§ **Requirement**
Each line below that carries the string "started" must appear in the answer.

§ **Data section**
-------

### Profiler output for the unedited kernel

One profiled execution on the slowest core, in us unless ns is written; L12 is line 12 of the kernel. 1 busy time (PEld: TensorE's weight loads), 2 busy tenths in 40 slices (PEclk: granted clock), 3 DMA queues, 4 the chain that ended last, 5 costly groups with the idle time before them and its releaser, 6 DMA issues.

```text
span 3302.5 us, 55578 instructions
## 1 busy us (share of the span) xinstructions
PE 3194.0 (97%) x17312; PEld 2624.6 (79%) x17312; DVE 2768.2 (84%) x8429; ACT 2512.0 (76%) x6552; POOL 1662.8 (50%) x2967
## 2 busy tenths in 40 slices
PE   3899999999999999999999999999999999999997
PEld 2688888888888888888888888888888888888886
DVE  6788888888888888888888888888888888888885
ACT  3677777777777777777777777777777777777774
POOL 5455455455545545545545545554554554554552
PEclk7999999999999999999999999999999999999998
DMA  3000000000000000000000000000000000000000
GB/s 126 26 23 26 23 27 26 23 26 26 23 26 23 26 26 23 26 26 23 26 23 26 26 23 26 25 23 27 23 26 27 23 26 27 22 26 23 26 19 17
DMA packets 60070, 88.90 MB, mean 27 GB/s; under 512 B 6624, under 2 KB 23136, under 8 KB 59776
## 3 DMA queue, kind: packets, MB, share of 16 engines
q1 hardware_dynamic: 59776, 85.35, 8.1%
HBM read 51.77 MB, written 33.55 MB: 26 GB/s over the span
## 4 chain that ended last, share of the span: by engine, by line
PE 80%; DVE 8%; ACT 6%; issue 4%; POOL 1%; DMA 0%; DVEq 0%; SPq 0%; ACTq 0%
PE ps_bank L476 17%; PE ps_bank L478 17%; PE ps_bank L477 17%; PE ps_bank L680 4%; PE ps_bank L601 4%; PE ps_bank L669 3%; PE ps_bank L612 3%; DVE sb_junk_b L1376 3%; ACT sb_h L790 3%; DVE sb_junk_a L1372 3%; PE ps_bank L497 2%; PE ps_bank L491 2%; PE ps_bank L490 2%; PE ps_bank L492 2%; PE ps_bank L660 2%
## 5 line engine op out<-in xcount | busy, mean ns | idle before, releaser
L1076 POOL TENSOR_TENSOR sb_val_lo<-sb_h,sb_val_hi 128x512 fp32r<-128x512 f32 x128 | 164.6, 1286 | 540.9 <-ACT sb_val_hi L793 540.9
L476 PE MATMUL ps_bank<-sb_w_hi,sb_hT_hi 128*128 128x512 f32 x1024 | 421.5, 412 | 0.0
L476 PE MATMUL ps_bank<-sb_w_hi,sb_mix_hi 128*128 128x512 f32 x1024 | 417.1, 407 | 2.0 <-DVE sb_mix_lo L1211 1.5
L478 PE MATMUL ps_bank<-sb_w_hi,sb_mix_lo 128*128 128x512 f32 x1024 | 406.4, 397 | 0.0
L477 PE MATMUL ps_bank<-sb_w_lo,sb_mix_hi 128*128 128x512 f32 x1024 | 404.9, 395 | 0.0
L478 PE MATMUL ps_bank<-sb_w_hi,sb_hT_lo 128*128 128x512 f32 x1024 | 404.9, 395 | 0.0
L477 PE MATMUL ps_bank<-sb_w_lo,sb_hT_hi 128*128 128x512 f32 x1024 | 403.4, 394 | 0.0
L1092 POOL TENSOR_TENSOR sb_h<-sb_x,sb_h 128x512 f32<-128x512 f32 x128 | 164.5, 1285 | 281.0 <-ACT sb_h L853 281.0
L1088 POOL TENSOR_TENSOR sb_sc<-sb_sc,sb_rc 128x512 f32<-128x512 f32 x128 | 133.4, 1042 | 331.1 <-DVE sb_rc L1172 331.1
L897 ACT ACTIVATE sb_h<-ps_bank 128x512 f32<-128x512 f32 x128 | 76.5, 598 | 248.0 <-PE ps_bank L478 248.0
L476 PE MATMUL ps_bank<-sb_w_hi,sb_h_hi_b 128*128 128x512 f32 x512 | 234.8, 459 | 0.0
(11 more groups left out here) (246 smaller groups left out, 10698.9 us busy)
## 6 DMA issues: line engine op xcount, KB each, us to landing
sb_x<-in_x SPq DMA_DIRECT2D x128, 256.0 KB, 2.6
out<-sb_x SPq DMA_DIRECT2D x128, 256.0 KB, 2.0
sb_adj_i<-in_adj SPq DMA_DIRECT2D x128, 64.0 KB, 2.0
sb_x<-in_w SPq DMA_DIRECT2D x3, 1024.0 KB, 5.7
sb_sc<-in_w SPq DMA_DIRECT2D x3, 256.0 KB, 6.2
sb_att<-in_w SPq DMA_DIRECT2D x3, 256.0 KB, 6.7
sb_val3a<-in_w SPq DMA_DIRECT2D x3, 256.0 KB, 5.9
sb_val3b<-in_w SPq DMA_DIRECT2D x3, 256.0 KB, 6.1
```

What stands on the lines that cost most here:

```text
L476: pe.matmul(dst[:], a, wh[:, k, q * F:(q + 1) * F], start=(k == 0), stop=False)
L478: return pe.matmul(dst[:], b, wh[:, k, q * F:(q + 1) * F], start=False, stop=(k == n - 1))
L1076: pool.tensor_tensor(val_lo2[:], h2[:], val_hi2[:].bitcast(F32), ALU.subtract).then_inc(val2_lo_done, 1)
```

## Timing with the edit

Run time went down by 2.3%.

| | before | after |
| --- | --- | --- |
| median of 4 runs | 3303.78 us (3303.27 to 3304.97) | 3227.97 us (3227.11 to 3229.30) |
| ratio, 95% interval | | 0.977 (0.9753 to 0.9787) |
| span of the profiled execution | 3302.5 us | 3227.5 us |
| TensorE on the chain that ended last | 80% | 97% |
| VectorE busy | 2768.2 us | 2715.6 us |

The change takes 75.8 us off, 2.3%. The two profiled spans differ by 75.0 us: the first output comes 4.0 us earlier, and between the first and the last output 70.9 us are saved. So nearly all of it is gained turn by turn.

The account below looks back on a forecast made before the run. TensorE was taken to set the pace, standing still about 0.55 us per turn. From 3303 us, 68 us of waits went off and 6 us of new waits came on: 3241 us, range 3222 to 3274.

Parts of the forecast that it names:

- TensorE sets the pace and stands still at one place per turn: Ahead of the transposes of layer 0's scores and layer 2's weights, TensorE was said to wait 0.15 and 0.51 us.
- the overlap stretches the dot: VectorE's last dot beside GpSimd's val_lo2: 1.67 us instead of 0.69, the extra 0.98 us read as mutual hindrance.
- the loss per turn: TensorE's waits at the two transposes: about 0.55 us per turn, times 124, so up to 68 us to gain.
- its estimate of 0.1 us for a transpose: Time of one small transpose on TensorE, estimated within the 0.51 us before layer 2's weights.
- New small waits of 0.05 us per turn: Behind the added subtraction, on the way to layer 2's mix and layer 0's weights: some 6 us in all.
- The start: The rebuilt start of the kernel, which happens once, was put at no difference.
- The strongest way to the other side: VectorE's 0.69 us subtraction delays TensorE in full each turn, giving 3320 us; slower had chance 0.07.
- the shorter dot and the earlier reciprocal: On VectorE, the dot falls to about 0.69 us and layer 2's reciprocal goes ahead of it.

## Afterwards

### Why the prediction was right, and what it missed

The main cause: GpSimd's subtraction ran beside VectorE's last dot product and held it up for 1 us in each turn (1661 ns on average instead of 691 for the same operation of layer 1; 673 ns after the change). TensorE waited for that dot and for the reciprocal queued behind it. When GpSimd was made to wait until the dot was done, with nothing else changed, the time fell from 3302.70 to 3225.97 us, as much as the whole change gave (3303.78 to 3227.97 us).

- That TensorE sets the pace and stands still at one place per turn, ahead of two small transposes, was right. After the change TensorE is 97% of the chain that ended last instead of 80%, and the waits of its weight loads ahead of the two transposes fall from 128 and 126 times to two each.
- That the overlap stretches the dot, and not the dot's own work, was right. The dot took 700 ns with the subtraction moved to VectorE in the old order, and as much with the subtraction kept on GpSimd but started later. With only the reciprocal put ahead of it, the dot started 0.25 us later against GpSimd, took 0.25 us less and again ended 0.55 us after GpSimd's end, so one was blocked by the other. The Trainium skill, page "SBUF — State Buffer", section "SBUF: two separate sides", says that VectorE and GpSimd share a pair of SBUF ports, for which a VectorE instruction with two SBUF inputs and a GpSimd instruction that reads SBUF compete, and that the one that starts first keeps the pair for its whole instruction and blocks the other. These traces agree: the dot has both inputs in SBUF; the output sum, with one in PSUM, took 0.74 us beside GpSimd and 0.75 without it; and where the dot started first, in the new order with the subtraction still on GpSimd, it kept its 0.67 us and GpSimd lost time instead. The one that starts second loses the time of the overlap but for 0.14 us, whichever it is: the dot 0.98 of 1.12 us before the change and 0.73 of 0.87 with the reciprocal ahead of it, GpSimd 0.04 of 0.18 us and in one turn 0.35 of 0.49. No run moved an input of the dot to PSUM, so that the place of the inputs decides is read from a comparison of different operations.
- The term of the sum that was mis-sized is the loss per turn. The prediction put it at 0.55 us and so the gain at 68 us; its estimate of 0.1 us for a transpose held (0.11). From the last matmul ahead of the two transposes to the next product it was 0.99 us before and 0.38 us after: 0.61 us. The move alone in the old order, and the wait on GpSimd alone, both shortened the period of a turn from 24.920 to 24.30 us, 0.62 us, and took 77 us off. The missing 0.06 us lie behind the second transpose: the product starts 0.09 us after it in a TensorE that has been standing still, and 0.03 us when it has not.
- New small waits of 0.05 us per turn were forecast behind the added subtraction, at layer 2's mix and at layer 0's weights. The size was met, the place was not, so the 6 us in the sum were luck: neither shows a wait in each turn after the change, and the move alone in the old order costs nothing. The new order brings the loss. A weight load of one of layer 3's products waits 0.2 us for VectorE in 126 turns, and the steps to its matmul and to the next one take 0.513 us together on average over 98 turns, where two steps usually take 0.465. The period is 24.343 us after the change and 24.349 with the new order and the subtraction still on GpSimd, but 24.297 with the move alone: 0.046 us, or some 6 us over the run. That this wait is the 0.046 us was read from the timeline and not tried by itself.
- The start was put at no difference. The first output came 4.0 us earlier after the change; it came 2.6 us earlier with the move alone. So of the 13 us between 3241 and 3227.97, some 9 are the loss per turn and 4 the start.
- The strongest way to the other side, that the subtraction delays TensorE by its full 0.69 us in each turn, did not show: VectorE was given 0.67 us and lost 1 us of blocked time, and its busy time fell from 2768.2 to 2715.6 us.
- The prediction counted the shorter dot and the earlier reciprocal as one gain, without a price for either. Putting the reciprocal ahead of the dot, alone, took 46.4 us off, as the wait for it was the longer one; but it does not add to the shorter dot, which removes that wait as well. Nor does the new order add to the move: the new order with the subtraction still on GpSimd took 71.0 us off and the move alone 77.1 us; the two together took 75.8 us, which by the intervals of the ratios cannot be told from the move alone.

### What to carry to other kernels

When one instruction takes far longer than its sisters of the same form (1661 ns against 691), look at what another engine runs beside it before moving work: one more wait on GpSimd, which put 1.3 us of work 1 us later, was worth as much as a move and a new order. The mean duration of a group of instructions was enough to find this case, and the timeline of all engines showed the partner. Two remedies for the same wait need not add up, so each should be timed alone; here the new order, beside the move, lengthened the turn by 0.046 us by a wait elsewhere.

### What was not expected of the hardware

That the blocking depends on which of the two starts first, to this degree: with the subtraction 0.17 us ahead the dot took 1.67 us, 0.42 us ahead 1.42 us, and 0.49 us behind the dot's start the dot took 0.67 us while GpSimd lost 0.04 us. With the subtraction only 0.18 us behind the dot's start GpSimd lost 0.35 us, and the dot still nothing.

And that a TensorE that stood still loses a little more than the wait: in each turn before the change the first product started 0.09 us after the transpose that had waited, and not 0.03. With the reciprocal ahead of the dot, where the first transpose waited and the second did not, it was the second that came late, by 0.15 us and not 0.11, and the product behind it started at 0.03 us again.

-------

§ **Response below**
- That the overlap stretches the dot, and not the dot's own work, was right. The dot took 700 ns with the subtraction moved to VectorE in the old order, and as much with the subtraction kept on GpSimd but started later. With only the reciprocal put ahead of it, the dot started 0.25 us later against GpSimd, took 0.25 us less and again ended 0.55 us after GpSimd's end, so one was blocked by the other. The Trainium skill, page "SBUF — State Buffer", section "SBUF: two separate sides", says that VectorE and GpSimd share a pair of SBUF ports, for which a VectorE instruction with two SBUF inputs and a GpSimd instruction that reads SBUF compete, and that the one that starts first keeps the pair for its whole instruction and blocks the other. These traces agree: the dot has both inputs in SBUF; the output sum, with one in PSUM, took 0.74 us beside GpSimd and 0.75 without it; and where the dot started first, in the new order with the subtraction still on GpSimd, it kept its 0.67 us and GpSimd lost time instead. The one that starts second loses the time of the overlap but for 0.14 us, whichever it is: the dot 0.98 of 1.12 us before the change and 0.73 of 0.87 with the reciprocal ahead of it, GpSimd 0.04 of 0.18 us and in one turn 0.35 of 0.49. No run moved an input of the dot to PSUM, so that the place of the inputs decides is read from a comparison of different operations.
And that a TensorE that stood still loses a little more than the wait: in each turn before the change the first product started 0.09 us after the transpose that had waited, and not 0.03. With the reciprocal ahead of the dot, where the first transpose waited and the second did not, it was the second that came late, by 0.15 us and not 0.11, and the product behind it started at 0.03 us again.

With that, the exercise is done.